Q1: Is a highly-paid software engineer part of the proletariat?

This is a modern debate. By the strict definition—selling labor for a wage and not owning the means of production—yes, they are. They use company computers and software to write code that creates value for the company owner/shareholders. However, their high salary, stock options, and comfortable lifestyle can blur the lines. They might be described as a "salaried bourgeoisie" or "labor aristocracy," meaning they are well-compensated workers whose high standard of living may align their interests more with the capitalist class than with lower-wage workers.

Q2: Can someone be part of the proletariat and own property, like a house?

Yes. Ownership of personal property (a house, a car, personal belongings) is different from ownership of the means of production (capital used to generate profit). A factory worker who has a mortgage still must work for a wage to pay it. They do not own the factory where they work. Their house is for personal use, not a business asset that employs others for profit. The key distinction is between private property (capital) and personal property (consumption goods).

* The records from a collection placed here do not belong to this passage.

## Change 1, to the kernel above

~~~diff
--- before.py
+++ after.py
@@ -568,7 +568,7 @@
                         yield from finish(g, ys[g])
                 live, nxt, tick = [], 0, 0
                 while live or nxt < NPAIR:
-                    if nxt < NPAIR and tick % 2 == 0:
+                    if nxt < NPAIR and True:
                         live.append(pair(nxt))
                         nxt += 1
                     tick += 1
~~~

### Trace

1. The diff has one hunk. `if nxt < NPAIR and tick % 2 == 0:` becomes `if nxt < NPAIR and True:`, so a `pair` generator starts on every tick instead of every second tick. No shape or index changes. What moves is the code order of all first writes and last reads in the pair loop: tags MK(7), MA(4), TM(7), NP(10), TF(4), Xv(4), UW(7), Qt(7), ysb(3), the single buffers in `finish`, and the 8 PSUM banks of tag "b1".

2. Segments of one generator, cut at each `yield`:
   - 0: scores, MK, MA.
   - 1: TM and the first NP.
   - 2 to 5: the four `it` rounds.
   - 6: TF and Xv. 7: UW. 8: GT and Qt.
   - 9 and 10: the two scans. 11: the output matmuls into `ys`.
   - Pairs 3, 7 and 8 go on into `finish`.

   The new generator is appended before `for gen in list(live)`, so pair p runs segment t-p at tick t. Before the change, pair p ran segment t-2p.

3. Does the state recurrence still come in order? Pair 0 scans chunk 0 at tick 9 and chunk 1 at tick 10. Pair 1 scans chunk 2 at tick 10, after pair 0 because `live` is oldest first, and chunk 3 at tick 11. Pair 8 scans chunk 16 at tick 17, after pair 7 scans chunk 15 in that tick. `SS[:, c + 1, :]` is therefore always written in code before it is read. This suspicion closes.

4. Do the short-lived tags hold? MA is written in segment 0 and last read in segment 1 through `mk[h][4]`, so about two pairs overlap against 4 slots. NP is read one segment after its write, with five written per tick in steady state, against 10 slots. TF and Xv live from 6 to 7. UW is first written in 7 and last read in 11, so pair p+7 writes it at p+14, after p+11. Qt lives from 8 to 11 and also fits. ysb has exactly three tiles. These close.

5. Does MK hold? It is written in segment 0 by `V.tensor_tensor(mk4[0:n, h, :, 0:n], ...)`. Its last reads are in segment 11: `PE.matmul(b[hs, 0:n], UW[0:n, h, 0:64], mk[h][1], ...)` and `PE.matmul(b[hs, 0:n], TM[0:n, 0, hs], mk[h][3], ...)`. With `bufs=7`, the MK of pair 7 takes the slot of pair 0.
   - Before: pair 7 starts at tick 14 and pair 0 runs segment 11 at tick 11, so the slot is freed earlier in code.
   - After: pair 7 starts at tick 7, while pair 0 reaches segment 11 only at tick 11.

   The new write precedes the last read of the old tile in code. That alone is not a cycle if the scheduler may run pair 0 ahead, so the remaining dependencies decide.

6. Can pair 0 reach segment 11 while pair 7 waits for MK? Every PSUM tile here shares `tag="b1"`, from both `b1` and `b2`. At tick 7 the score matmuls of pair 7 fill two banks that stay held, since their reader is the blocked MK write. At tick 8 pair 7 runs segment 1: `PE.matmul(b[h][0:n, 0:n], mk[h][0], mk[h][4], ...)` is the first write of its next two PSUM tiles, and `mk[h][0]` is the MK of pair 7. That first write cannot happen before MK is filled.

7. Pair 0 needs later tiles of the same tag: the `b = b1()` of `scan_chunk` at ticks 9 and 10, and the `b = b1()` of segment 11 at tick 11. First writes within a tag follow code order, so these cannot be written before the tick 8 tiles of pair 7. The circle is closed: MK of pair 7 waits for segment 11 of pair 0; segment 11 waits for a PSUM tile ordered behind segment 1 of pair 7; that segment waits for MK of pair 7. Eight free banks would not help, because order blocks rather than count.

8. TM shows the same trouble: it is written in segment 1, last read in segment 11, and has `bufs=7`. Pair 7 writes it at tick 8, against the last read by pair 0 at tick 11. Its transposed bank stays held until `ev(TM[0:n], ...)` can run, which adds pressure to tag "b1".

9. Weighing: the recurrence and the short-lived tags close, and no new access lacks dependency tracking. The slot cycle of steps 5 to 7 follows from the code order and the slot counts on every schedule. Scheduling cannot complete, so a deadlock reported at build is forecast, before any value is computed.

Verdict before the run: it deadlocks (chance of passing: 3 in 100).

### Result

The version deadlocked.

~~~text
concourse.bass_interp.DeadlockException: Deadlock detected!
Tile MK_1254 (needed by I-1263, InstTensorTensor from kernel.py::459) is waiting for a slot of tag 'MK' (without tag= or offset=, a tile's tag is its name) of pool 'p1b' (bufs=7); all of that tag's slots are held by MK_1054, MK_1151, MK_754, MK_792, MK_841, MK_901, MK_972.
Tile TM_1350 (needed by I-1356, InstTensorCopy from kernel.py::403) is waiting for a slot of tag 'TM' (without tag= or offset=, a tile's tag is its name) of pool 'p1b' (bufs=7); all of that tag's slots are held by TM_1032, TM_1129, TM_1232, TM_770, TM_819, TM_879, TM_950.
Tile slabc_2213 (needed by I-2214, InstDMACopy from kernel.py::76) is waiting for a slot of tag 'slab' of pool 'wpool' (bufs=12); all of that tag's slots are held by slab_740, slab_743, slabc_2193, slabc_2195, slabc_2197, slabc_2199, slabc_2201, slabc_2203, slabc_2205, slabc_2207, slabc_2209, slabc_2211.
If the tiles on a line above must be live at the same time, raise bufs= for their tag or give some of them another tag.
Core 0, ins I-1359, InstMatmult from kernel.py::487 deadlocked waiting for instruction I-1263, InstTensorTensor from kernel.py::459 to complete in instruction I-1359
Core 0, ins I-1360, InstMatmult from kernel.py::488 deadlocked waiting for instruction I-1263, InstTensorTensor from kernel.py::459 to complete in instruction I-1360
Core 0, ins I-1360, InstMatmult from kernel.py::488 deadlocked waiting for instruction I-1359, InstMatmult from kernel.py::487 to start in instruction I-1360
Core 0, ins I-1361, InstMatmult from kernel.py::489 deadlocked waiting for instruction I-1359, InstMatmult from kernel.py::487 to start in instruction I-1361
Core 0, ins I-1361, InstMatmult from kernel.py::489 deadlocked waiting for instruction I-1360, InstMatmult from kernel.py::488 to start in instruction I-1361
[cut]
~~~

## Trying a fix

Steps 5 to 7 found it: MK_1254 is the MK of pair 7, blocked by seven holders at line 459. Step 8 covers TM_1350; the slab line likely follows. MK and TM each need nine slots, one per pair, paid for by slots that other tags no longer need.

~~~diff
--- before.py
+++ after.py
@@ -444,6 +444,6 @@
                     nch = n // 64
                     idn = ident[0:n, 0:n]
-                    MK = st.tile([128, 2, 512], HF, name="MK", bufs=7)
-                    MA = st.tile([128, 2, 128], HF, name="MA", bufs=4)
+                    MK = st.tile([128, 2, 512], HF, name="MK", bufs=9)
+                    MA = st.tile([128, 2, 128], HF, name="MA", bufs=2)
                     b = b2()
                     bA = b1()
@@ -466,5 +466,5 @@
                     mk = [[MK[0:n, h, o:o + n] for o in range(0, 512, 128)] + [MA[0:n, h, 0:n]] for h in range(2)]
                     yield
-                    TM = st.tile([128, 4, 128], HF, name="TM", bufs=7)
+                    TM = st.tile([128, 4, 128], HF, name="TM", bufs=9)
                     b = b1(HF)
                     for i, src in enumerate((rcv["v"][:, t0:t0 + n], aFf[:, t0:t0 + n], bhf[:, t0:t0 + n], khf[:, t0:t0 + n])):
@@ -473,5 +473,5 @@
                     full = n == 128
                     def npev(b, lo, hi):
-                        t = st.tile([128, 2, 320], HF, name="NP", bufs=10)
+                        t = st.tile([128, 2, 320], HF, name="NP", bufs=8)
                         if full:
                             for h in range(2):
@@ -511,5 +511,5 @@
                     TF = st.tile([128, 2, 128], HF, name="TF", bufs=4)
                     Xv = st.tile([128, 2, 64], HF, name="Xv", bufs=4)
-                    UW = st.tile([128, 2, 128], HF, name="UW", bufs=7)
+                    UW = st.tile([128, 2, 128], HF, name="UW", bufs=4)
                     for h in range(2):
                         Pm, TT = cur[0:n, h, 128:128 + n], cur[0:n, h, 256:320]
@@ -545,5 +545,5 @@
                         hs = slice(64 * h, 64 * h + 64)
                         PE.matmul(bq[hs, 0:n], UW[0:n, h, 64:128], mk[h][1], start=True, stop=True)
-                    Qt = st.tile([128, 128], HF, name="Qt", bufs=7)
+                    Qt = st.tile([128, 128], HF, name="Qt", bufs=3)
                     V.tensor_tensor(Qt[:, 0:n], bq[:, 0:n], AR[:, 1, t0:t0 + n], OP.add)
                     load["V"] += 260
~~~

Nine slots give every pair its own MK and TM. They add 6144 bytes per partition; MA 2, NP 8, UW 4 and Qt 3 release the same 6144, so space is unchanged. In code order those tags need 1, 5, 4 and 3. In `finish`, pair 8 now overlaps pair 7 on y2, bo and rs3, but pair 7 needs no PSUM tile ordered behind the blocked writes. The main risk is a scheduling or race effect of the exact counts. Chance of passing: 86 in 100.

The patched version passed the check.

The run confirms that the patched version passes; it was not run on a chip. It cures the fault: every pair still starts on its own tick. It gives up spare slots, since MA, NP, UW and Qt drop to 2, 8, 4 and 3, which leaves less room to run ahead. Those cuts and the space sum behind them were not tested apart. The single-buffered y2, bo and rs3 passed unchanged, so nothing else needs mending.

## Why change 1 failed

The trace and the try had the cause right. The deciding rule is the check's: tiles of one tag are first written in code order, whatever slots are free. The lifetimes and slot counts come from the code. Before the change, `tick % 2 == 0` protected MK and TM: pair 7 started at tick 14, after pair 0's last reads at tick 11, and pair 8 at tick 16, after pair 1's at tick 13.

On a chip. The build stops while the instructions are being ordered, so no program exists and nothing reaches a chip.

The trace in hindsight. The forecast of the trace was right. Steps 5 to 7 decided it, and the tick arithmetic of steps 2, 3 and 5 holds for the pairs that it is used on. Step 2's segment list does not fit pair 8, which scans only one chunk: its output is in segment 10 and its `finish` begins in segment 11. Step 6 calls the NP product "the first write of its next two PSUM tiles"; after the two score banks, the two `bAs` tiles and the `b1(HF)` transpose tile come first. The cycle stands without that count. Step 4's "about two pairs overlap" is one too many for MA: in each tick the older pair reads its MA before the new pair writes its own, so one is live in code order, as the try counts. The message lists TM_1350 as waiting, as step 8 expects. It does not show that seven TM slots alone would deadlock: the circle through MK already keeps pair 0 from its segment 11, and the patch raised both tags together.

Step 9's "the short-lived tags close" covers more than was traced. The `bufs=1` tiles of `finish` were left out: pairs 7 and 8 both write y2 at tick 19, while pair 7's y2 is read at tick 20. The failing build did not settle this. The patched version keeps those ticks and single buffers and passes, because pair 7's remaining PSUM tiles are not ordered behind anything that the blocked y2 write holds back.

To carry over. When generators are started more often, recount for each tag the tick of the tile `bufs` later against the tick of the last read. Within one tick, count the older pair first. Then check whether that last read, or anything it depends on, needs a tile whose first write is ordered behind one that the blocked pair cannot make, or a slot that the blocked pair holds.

Q3: Has the concept of the proletariat become outdated?

Not outdated, but evolved. The traditional industrial working class has shrunk in some developed countries, but the fundamental employer-employee relationship based on wage labor is more widespread than ever. New forms of insecure, low-benefit, and platform-mediated work have emerged. Understanding the proletariat helps us analyze issues like income inequality, job automation, and workers' rights in the 21st century, even if the workplace is now an office, a coffee shop, or the inside of a car.

Conclusion
The concept of the proletariat provides a powerful lens for understanding economic relationships and social structure. From its origins in Rome to its shaping during the Industrial Revolution, it defines a class whose primary asset is its capacity to work. While the jobs and tools have changed—from loom to laptop to smartphone app—the core condition of selling one's labor power to those who control capital remains a reality for the majority of people. Studying the proletariat is not just about history; it's about analyzing the present, understanding dynamics of power and value in the economy, and considering the future of work itself.

Footnote

[1] Labor: The physical and mental effort used in the production of goods and services.

[2] Capital: In economics, assets (money, machinery, tools, buildings) that can be used to produce further wealth.

[3] Means of Production: The physical and non-physical assets used to produce economic value, such as factories, machines, land, raw materials, technology, and infrastructure.

[4] Surplus Value: The value produced by workers that exceeds the cost of their own labor (wage), which is retained as profit by the owner of the means of production.